Your instructions -> Please take the lines from the one holding "The account below" through the one holding "- Full steps, 20" in the data below and copy them exactly.
Content starts
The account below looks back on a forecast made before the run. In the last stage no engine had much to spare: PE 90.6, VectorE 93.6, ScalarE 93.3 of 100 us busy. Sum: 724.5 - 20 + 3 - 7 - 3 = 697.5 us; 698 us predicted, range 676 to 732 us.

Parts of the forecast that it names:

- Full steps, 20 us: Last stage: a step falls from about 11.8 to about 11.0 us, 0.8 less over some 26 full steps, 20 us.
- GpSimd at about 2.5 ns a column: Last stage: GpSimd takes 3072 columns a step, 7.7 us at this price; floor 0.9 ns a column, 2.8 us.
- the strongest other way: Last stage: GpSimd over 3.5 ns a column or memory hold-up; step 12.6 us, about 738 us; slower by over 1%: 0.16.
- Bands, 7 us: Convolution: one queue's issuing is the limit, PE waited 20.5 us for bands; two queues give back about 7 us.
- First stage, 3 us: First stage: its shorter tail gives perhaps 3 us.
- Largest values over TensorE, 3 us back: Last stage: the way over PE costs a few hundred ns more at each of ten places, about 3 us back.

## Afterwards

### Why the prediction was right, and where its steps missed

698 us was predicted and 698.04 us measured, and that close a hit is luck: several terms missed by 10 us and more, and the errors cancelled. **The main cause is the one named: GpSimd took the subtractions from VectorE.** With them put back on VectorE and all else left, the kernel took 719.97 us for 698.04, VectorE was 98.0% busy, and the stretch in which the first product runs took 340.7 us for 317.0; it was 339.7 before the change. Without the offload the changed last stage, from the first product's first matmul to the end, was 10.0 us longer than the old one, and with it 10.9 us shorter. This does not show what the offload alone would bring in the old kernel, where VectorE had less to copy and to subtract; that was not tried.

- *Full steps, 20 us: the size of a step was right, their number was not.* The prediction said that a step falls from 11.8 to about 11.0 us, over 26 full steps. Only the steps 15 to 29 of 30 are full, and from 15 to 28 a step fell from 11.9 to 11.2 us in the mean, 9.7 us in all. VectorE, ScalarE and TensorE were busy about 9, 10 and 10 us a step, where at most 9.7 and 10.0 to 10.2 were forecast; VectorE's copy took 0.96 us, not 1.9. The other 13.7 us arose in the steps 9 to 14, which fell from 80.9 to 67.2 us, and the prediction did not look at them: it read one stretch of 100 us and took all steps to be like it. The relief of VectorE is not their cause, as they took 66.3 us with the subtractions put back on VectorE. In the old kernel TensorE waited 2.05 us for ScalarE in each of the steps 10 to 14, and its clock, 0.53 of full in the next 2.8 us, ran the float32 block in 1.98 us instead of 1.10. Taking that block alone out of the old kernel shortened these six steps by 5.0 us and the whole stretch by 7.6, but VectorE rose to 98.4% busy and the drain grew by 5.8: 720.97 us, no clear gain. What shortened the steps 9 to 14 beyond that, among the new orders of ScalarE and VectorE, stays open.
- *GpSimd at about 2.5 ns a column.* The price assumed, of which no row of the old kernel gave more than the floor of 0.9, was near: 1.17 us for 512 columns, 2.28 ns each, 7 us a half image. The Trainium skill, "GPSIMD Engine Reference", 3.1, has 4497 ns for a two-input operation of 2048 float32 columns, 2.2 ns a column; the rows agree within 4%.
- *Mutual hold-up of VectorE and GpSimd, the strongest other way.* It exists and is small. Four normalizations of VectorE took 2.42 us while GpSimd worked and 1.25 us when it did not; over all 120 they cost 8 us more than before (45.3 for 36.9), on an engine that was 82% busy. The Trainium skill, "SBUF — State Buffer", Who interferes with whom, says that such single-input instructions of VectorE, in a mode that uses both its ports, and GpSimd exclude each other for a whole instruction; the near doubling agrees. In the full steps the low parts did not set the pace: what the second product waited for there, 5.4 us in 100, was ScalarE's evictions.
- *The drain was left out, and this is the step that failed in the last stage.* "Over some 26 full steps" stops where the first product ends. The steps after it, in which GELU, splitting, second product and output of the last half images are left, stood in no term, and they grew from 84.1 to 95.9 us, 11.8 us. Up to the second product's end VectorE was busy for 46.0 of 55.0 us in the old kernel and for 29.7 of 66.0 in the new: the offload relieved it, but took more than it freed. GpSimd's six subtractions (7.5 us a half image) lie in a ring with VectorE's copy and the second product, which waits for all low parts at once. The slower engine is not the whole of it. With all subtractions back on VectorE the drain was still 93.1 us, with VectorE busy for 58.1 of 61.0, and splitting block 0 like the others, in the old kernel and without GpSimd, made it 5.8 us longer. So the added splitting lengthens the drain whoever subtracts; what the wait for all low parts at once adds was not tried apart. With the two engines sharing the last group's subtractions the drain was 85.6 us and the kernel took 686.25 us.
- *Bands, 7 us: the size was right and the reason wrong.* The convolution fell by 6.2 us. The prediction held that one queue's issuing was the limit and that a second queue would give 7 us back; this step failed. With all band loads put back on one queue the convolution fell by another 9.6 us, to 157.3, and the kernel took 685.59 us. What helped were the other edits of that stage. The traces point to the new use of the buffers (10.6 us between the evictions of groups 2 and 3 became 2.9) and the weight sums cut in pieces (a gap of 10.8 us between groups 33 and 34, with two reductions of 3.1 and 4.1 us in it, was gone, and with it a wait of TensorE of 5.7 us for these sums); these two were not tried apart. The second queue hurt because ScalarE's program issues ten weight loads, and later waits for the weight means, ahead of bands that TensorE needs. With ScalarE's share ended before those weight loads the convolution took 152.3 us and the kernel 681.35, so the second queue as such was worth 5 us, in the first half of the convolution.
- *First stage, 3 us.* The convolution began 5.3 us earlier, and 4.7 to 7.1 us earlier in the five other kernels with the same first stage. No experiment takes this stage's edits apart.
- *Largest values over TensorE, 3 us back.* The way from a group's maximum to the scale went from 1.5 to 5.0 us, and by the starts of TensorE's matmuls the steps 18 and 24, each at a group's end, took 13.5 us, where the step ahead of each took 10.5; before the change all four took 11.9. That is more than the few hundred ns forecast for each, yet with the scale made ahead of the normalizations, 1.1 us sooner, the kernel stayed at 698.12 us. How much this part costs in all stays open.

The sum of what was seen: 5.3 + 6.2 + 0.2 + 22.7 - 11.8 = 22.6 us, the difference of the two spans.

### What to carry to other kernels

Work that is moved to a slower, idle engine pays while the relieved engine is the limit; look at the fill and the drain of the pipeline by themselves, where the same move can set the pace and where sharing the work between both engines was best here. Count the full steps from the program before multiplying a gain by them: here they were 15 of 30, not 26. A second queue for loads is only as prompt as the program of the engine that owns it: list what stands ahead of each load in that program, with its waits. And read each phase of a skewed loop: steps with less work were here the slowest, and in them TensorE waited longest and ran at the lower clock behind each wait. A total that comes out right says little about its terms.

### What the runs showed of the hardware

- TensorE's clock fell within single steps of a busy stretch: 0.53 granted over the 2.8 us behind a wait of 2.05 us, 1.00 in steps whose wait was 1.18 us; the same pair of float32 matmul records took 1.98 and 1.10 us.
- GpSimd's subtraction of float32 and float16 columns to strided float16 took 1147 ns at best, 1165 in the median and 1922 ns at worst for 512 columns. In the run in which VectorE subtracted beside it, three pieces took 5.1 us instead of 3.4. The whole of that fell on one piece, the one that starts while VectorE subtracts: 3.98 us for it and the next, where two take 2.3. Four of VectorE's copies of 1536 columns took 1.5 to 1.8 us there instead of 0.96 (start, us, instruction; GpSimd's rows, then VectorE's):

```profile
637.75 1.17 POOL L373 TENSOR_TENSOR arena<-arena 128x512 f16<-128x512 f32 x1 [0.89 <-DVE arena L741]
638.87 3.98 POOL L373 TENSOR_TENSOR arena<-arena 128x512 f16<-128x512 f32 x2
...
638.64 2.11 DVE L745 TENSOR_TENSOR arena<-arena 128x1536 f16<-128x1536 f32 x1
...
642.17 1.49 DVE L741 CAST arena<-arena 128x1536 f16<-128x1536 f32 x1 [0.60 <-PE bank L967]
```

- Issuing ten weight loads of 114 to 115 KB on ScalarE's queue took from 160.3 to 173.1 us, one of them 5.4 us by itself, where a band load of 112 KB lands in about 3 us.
Content ends
Content starts
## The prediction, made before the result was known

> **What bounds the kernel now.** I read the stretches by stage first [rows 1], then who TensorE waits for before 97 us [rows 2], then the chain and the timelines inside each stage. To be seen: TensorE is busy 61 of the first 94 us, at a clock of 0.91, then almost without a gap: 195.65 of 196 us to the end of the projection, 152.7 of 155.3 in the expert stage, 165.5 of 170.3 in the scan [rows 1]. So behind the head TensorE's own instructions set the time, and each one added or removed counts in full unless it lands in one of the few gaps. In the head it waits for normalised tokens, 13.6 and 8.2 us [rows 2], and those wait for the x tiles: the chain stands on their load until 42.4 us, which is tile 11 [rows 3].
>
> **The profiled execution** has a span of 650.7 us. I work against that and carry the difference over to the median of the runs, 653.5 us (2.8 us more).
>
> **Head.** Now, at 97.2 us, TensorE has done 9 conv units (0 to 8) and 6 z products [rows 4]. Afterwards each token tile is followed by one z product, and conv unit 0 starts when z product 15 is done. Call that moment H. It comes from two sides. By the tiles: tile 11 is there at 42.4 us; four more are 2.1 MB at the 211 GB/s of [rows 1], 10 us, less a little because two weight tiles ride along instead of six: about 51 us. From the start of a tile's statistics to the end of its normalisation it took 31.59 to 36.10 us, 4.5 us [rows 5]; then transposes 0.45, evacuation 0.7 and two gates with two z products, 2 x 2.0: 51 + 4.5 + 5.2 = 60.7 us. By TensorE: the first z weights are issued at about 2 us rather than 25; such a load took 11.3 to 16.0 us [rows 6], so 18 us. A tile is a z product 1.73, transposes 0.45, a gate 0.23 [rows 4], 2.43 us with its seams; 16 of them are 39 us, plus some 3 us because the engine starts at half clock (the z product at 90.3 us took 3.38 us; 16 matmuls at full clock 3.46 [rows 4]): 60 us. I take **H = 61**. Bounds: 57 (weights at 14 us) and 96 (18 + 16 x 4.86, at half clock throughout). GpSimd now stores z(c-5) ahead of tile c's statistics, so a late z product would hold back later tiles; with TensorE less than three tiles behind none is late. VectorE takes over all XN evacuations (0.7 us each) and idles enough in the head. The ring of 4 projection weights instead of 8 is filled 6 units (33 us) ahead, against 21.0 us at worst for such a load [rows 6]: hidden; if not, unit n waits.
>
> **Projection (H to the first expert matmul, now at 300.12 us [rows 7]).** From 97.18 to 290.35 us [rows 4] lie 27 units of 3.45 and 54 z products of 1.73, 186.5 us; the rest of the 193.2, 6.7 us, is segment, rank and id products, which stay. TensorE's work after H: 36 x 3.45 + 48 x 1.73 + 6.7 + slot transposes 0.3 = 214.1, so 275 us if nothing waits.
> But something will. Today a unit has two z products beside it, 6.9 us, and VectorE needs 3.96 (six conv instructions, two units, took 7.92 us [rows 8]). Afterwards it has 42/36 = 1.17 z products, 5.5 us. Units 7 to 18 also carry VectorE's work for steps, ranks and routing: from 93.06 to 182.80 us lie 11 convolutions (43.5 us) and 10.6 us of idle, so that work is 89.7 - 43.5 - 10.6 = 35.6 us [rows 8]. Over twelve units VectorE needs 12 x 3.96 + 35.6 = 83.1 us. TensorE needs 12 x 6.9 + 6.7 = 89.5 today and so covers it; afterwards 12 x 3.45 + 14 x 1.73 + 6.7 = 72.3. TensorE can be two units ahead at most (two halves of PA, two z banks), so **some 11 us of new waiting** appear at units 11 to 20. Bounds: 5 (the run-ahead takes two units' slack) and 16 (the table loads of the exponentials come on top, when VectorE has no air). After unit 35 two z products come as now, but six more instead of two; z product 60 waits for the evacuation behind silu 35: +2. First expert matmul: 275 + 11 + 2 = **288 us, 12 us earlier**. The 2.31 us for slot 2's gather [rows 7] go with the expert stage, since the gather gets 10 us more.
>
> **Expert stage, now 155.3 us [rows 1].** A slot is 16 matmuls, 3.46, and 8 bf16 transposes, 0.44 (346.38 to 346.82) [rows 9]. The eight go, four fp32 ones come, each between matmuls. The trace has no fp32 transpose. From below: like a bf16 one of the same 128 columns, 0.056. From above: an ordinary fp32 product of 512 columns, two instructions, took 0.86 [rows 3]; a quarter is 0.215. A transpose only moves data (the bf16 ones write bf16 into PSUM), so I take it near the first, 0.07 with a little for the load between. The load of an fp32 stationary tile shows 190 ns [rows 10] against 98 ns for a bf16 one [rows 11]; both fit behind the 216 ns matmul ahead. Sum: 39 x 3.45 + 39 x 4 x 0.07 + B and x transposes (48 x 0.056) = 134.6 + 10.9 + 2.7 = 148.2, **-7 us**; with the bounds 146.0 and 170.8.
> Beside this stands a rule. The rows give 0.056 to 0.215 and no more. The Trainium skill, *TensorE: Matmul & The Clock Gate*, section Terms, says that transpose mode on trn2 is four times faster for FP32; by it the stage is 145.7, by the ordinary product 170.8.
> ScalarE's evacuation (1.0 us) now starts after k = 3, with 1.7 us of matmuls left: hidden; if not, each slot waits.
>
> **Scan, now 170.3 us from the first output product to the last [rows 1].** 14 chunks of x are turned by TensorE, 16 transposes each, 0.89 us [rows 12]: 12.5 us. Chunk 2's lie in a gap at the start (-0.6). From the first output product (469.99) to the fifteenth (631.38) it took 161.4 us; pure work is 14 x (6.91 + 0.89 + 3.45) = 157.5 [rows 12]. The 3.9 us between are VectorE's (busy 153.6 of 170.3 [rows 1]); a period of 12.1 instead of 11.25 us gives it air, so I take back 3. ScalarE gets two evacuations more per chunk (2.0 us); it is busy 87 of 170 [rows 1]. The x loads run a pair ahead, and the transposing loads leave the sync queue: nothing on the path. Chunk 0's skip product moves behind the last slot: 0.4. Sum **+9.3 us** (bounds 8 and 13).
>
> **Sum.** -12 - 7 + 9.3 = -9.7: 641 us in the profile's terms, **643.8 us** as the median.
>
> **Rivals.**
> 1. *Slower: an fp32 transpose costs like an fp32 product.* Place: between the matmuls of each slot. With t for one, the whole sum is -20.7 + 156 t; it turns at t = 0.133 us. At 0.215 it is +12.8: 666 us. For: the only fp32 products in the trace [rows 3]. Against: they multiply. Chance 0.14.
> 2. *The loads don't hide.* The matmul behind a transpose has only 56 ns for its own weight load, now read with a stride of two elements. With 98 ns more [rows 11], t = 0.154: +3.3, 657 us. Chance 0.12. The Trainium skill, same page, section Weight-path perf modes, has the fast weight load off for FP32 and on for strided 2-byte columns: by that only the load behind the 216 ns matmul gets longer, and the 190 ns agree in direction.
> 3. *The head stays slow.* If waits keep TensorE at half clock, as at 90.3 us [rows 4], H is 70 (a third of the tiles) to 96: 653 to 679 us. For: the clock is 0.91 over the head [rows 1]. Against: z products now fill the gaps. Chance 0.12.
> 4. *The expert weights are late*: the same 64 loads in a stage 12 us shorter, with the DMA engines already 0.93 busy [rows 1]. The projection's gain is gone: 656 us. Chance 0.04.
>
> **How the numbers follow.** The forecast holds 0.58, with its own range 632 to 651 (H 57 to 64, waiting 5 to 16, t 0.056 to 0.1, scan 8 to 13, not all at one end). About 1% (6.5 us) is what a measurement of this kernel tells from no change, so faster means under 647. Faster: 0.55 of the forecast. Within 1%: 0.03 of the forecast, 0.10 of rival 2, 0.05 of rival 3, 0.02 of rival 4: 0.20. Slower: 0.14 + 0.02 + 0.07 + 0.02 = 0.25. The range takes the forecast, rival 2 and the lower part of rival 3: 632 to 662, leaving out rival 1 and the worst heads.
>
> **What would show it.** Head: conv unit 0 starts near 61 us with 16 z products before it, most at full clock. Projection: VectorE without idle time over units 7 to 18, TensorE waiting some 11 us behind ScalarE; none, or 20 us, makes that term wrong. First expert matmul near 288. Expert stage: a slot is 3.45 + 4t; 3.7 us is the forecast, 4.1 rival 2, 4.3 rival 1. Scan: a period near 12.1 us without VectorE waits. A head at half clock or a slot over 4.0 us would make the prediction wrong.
Content ends
Exercise output ->
The account below looks back on a forecast made before the run. In the last stage no engine had much to spare: PE 90.6, VectorE 93.6, ScalarE 93.3 of 100 us busy. Sum: 724.5 - 20 + 3 - 7 - 3 = 697.5 us; 698 us predicted, range 676 to 732 us.

Parts of the forecast that it names:

- Full steps, 20 us: Last stage: a step falls from about 11.8 to about 11.0 us, 0.8 less over some 26 full steps, 20 us.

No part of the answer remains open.